WORK REQUIRED ::
Using the data below, return the stretch from the line that contains "than the hand-over." through the line that contains "left for them.", both included, exactly as it stands and nothing beyond it.

INFORMATION SUPPLIED ::
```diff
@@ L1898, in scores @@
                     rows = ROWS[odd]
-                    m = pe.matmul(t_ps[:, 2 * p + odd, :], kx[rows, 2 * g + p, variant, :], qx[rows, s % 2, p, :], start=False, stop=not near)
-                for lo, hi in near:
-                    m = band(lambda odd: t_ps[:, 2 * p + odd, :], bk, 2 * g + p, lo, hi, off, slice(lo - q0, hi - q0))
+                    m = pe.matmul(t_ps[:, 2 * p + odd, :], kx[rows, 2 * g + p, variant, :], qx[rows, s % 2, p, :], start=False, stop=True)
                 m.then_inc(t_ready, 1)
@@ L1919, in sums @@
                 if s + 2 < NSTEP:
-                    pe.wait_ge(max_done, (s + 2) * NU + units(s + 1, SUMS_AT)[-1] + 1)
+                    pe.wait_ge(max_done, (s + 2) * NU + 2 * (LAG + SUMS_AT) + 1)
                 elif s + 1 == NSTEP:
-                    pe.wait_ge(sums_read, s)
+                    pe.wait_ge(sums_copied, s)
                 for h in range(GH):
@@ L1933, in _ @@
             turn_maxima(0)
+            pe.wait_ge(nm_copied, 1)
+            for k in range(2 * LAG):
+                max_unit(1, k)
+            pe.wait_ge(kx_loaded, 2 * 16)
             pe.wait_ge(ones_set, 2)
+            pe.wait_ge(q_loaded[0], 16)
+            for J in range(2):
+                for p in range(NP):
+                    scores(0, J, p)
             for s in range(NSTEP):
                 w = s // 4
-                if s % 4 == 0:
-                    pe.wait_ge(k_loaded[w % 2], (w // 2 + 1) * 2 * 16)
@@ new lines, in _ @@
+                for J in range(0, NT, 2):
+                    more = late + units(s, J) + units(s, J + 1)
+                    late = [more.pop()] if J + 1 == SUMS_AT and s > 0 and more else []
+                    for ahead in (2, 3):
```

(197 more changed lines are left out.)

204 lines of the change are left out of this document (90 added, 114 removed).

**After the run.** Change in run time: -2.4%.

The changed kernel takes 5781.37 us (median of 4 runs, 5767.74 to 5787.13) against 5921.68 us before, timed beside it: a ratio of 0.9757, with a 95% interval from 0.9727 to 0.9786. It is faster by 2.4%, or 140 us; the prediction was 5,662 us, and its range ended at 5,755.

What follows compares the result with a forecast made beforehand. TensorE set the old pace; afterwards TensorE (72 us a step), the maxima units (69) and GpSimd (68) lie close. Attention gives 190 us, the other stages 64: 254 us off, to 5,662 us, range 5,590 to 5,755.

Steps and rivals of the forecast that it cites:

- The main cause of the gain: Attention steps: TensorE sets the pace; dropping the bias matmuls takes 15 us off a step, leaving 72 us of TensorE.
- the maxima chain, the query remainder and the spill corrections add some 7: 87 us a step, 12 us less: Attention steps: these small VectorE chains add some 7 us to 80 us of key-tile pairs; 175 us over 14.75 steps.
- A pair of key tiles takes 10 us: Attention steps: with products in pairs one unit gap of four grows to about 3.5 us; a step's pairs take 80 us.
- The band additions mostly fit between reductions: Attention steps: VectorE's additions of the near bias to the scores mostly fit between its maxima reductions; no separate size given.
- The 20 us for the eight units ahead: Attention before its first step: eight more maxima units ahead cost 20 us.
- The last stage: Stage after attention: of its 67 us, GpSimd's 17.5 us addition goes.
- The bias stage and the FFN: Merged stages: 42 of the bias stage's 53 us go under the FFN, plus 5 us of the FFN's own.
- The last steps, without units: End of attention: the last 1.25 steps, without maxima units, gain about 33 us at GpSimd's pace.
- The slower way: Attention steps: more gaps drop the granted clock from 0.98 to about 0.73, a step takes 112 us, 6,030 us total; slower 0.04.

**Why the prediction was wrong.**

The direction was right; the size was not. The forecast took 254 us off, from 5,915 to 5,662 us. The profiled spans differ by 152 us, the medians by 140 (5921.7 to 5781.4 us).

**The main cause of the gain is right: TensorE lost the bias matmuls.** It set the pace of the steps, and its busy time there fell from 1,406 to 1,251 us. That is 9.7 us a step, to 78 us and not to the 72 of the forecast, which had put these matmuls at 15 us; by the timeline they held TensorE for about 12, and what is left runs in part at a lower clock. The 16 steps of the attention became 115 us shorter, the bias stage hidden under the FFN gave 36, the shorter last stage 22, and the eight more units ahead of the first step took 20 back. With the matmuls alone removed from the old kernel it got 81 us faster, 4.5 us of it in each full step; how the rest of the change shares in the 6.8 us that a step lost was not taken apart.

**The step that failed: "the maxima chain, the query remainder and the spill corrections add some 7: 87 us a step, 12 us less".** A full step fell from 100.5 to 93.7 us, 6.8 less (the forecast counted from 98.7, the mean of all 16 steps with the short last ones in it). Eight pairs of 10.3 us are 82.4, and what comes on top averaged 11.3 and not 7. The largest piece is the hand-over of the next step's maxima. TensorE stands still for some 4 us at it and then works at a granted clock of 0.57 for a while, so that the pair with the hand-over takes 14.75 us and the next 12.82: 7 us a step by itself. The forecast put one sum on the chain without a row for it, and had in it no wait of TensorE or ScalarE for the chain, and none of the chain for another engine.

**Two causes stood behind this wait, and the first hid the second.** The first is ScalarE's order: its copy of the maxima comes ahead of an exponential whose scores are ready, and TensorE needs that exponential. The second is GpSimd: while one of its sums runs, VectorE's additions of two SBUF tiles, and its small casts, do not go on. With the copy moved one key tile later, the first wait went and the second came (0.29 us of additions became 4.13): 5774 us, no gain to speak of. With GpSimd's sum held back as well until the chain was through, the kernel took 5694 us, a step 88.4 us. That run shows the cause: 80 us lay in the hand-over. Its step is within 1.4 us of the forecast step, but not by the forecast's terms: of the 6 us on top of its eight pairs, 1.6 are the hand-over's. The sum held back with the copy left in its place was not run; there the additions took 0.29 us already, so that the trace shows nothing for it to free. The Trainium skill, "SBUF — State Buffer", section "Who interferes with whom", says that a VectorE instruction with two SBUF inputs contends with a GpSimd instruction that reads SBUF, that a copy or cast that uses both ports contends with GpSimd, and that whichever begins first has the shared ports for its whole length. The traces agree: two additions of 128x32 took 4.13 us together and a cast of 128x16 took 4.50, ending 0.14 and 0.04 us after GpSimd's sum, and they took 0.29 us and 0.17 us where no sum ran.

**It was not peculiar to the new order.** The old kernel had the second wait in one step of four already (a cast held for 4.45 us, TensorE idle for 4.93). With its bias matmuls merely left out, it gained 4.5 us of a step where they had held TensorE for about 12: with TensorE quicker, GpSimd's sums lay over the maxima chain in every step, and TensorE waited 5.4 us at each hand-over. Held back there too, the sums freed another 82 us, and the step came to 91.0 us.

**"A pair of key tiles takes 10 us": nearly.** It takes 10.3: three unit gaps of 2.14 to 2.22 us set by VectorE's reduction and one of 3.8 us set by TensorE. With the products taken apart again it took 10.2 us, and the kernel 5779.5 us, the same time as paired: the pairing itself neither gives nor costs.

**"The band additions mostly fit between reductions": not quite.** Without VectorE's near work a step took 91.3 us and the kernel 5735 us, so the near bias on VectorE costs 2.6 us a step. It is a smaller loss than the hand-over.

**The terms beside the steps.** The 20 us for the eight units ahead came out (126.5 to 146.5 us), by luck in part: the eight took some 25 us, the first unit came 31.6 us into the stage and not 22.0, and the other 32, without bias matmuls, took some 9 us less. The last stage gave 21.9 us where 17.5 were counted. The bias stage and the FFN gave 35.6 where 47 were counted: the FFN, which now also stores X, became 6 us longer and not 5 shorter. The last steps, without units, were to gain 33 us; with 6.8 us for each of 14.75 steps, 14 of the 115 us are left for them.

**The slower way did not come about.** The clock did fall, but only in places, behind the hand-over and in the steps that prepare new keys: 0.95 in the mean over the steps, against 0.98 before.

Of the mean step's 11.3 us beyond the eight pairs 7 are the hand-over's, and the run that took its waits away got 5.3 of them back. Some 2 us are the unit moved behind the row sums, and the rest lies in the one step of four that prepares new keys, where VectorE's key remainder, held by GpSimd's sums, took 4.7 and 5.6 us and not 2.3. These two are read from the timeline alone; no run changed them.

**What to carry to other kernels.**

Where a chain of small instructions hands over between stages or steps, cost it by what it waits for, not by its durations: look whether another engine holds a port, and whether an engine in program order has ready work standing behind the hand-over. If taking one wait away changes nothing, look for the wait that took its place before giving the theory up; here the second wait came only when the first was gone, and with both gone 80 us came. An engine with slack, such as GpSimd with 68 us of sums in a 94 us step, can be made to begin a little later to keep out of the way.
---
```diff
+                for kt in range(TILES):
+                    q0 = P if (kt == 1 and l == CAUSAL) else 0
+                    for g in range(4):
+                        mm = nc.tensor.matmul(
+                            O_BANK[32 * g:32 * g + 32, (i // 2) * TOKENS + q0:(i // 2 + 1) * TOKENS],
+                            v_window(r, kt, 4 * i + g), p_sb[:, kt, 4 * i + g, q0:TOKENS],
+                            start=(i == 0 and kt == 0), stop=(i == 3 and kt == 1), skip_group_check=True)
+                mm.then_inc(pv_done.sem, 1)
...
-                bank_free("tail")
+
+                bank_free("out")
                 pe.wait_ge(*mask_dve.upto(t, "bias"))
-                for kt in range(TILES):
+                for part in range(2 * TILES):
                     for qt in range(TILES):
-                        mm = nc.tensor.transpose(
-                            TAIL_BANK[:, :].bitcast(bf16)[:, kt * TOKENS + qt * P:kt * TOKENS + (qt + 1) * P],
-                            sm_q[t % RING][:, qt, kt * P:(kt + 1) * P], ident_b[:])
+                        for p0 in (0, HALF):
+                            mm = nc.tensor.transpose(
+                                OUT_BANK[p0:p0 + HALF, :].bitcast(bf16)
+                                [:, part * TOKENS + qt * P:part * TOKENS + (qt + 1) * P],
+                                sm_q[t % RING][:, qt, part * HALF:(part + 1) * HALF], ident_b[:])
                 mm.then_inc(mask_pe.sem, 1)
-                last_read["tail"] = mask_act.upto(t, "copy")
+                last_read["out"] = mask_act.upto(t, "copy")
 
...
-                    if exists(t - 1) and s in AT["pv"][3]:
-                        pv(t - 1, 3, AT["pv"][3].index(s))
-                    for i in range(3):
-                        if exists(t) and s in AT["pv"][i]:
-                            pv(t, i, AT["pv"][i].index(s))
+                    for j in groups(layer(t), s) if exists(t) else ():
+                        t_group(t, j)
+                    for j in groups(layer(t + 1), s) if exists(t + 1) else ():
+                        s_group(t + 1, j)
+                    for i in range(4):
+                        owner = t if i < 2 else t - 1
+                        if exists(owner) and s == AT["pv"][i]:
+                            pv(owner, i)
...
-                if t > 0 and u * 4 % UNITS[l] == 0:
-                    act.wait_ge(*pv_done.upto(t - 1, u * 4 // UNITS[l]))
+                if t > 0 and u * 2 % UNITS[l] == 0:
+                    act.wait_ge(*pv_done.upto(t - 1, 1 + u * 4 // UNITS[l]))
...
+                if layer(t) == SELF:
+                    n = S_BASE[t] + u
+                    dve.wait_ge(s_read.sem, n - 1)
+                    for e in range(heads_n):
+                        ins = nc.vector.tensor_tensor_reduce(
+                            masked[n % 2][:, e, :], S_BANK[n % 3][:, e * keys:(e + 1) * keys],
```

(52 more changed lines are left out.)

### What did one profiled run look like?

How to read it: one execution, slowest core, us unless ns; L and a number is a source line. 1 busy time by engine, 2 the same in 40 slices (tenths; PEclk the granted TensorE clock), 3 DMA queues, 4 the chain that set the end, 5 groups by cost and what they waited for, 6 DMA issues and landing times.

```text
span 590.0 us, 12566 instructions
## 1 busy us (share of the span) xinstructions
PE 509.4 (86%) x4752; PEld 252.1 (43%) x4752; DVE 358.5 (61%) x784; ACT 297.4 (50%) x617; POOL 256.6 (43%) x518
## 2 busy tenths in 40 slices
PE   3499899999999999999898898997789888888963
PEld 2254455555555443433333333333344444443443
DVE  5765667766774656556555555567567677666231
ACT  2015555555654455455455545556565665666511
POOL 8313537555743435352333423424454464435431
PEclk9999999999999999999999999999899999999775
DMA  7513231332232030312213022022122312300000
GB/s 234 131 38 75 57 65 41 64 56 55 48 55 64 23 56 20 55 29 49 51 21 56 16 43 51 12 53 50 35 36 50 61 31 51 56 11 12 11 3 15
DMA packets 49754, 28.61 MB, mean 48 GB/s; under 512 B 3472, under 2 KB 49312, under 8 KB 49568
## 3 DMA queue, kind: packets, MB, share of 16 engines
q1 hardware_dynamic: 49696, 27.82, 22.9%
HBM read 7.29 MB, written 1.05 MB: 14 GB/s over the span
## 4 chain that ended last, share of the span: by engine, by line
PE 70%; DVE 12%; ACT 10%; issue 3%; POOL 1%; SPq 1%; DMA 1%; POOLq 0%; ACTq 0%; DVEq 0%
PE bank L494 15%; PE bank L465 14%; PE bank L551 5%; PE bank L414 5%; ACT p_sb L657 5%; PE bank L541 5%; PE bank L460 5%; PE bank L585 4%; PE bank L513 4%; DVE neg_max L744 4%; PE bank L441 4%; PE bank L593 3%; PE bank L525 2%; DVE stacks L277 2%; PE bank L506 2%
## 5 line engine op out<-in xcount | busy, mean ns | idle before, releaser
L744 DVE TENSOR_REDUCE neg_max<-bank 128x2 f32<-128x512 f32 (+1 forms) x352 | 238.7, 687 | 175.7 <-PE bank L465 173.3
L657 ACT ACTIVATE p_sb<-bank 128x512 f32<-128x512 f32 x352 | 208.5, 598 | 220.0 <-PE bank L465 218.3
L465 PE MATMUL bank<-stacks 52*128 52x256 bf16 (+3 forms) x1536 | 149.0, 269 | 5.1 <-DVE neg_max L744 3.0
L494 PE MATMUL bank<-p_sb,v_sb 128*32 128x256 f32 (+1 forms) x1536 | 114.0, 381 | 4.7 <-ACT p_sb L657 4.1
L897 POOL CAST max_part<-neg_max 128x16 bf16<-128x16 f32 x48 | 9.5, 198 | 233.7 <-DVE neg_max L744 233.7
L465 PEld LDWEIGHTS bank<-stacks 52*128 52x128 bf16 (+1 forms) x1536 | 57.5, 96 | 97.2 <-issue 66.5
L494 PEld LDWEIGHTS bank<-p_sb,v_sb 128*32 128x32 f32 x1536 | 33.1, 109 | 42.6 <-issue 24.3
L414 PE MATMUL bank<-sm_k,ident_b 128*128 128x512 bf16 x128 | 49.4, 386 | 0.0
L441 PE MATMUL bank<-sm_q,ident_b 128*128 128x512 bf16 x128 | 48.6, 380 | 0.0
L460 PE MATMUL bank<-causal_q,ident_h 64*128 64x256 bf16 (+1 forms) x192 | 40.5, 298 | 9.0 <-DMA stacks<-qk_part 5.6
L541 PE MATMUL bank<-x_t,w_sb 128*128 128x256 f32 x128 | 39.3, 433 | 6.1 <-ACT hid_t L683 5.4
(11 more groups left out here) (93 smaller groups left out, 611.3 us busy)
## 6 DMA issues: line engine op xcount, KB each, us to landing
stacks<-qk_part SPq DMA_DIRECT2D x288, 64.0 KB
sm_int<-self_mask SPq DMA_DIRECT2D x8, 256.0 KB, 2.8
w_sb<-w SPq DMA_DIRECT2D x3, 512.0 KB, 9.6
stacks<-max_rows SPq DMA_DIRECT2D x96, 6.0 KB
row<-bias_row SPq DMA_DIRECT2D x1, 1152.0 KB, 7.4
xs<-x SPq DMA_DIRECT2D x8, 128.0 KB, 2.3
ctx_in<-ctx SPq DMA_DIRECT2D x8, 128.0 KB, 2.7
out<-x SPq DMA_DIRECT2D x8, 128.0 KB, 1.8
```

ANSWER SECTION ::
**"The band additions mostly fit between reductions": not quite.** Without VectorE's near work a step took 91.3 us and the kernel 5735 us, so the near bias on VectorE costs 2.6 us a step. It is a smaller loss than the hand-over.

**The terms beside the steps.** The 20 us for the eight units ahead came out (126.5 to 146.5 us), by luck in part: the eight took some 25 us, the first unit came 31.6 us into the stage and not 22.0, and the other 32, without bias matmuls, took some 9 us less. The last stage gave 21.9 us where 17.5 were counted. The bias stage and the FFN gave 35.6 where 47 were counted: the FFN, which now also stores X, became 6 us longer and not 5 shorter. The last steps, without units, were to gain 33 us; with 6.8 us for each of 14.75 steps, 14 of the 115 us are left for them.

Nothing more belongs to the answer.